О том, что он сбежал, бандиты узнали раньше старосты. В узком кругу новости распространяются быстро. Никодимов, до которого дошли все подробности дерзкого побега, был доволен, что Мажору удалось ускользнуть по вине охранников, и спрашивать со старосты было нечего.
По распоряжению Меджидова люди стали рассчитываться от одного до пяти. Каждого пятого заставили выйти из шеренги. Их отводили на пятачок, где постепенно накапливались встревоженные, ничего не понимающие мужчины и женщины.
Никодимова, который был в школе круглым отличником и из всех предметов весьма жаловал историю, развернувшееся перед глазами действо вдруг навело на мысли о принятой в римской армии "децимации" — когда в провинившихся легионах казнили каждого десятого солдата. Он не догадывался, что древние римляне были в два раза гуманнее Маги и его приспешников.
Некоторые боевики зачем-то принялись вглядываться в отобранных для казни рабов.
— Ты, — схватил за руку девушку, почти ребёнка, боевик, в котором Вали признал Мансура Махадова, — возвращайся к остальным.
— Зачем она тебе? — спросил, ухмыляясь, кто-то из его молодых приятелей.
— Не хочу становиться таким же, как Ахмед, и трахать мужиков, — ответил Мансур. — Эта бабёнка ещё ничего. Можно попользоваться.
— Э, Мансур, я её имел, Исмаил имел, Гога имел. Все, кто хотел, отымели. После нас у неё там теперь ведро со свистом пролетает. Куда ты сунешься со своим стручком?
Шутка удалась. Боевики дружно загоготали. Но на покрасневшего Махадова издёвки товарищей подействовали слабо. Он упрямо тащил перепуганную женщину к тем, кто вытянул более счастливый жребий.
— Прекрати! Верни её обратно, — накинулся на него Меджидов.
Он вдруг понял, что поможет ему разрядиться и отдать непростой приказ.
Молодой человек замер, с полумольбой — полупросьбой обратился к начальнику на своём, непонятном для рабов, чужестранном наречии:
— Вали, что тебе стоит? Зачем её убивать?! Посмотри на неё. Она ещё красивая. Может много работать и в постели пригодится. Пусть живёт.

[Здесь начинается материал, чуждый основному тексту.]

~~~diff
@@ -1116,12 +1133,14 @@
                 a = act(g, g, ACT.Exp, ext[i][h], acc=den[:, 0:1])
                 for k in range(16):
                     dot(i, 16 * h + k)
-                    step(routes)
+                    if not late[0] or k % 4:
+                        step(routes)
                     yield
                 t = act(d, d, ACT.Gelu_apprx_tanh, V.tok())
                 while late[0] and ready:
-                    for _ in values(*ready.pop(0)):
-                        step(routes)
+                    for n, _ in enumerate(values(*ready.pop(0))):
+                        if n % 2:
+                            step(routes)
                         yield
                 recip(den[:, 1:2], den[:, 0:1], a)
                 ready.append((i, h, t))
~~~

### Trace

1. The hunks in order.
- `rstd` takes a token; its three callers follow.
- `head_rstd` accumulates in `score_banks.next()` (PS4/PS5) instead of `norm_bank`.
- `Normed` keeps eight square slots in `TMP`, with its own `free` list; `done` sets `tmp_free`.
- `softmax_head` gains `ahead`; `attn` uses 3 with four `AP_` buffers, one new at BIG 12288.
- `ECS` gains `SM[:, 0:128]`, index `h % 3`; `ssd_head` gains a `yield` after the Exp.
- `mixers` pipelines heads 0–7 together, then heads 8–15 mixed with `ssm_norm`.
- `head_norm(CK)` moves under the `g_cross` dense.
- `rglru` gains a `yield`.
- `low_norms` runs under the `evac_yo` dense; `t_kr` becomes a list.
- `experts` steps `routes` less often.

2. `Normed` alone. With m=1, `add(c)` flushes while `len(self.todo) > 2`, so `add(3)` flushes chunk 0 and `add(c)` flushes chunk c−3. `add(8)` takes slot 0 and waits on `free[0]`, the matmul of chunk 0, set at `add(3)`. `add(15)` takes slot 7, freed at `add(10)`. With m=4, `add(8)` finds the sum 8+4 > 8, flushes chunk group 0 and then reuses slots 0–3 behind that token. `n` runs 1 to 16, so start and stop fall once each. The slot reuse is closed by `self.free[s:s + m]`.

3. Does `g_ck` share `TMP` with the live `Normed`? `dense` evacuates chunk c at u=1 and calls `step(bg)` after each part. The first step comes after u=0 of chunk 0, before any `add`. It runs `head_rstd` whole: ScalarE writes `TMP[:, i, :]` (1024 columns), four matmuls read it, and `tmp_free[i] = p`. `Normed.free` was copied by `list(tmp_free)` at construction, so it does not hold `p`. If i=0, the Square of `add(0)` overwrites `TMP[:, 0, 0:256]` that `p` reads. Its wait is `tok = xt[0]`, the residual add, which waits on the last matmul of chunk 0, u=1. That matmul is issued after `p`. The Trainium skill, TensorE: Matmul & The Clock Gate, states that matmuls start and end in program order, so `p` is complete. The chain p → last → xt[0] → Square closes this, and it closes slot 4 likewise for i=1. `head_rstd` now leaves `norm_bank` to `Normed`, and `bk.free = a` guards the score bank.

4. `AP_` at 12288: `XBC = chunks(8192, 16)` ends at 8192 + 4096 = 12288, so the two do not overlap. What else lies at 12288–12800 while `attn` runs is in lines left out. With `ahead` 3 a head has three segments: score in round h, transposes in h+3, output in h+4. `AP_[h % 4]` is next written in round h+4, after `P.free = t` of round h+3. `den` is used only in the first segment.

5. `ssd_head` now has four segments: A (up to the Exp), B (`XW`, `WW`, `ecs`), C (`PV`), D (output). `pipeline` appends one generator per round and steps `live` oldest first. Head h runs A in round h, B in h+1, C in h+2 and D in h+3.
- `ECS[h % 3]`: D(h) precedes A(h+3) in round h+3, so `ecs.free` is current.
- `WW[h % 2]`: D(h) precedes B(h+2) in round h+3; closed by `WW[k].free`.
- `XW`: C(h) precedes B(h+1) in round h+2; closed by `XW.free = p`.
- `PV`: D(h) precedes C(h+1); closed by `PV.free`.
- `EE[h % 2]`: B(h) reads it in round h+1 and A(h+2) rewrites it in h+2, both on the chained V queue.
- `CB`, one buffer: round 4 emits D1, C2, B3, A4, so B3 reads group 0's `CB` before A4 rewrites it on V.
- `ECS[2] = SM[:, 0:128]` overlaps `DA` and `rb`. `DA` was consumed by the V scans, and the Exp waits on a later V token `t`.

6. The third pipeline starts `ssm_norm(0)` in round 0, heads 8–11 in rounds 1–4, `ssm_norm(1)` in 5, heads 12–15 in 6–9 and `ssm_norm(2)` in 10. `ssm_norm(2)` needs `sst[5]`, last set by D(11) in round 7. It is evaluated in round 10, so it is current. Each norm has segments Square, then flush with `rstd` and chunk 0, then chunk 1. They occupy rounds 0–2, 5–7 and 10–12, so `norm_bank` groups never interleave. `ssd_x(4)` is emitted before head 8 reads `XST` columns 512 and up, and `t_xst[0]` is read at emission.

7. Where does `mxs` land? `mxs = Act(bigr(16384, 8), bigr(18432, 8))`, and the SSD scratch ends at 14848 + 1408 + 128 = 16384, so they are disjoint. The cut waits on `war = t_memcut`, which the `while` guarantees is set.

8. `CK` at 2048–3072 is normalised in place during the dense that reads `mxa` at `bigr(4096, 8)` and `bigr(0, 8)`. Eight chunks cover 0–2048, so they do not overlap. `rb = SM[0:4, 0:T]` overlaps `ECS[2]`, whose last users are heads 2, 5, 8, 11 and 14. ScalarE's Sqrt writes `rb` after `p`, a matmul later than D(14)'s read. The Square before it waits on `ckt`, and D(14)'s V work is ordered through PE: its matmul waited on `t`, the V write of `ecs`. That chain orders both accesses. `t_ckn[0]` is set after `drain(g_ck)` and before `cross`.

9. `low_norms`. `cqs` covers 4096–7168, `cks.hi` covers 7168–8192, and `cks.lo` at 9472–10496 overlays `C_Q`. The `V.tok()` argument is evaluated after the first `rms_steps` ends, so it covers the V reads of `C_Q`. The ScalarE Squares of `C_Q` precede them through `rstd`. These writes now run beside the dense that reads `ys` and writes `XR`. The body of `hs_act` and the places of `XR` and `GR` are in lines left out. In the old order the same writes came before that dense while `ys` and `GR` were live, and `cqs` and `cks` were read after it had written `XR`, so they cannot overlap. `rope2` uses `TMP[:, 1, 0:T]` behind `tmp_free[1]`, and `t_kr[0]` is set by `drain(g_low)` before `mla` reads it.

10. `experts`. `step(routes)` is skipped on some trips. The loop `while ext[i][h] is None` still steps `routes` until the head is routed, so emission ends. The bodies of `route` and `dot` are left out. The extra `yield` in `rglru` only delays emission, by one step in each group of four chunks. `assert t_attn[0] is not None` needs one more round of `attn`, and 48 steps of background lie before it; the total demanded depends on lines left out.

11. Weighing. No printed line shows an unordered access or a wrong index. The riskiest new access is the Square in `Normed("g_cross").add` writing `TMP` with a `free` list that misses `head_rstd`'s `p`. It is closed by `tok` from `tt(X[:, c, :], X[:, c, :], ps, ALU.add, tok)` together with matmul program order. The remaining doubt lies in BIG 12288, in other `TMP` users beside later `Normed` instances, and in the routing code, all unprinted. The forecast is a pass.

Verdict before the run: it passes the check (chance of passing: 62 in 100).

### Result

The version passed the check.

— Я же сказал — верни её обратно, — сквозь зубы процедил Вали почему-то на русском.
Мансур упрямо дёрнул плечом, снова взмолился:
— Вали ...
Но договорить не успел. Меджидов рывком выдернул из кобуры пистолет и выстрелил в голову невольницы, даже не целясь. Та рухнула, как подкошенная.
Мансур вскинул налитые кровью глаза.
Люди испуганно закричали, кто-то стал биться в истерике. Строй начал рассыпаться. Но грозный вид наставленных пулемётов быстро всех усмирил.
Подобные сцены одиночных расправ были не редкостью. Невольники успели свыкнуться с ними. Слишком часто их жизнь зависела от чужого каприза.
На короткое мгновение, когда все успокоились, наступила тягостная тишина.
Часы многих отбивали последние секунды столь бренного существования.
— Хватить столбом стоять! Всё, мочите их! — рявкнул на боевиков Вали и столкнул мешавшего ему стрелять Махадова с дистанции огня.
Теперь Рубикон пройдён, моральные препоны отброшены и растоптаны.
Меджидов снова почувствовал себя человеком, который может всё. Голова была восхитительно пустой, а люди казались просто мишенями. И он с наслаждением принялся их убивать, не осознавая, что с каждым выстрелом всё больше превращается в нелюдя, которому нет места ни на этом, ни на любом другом свете.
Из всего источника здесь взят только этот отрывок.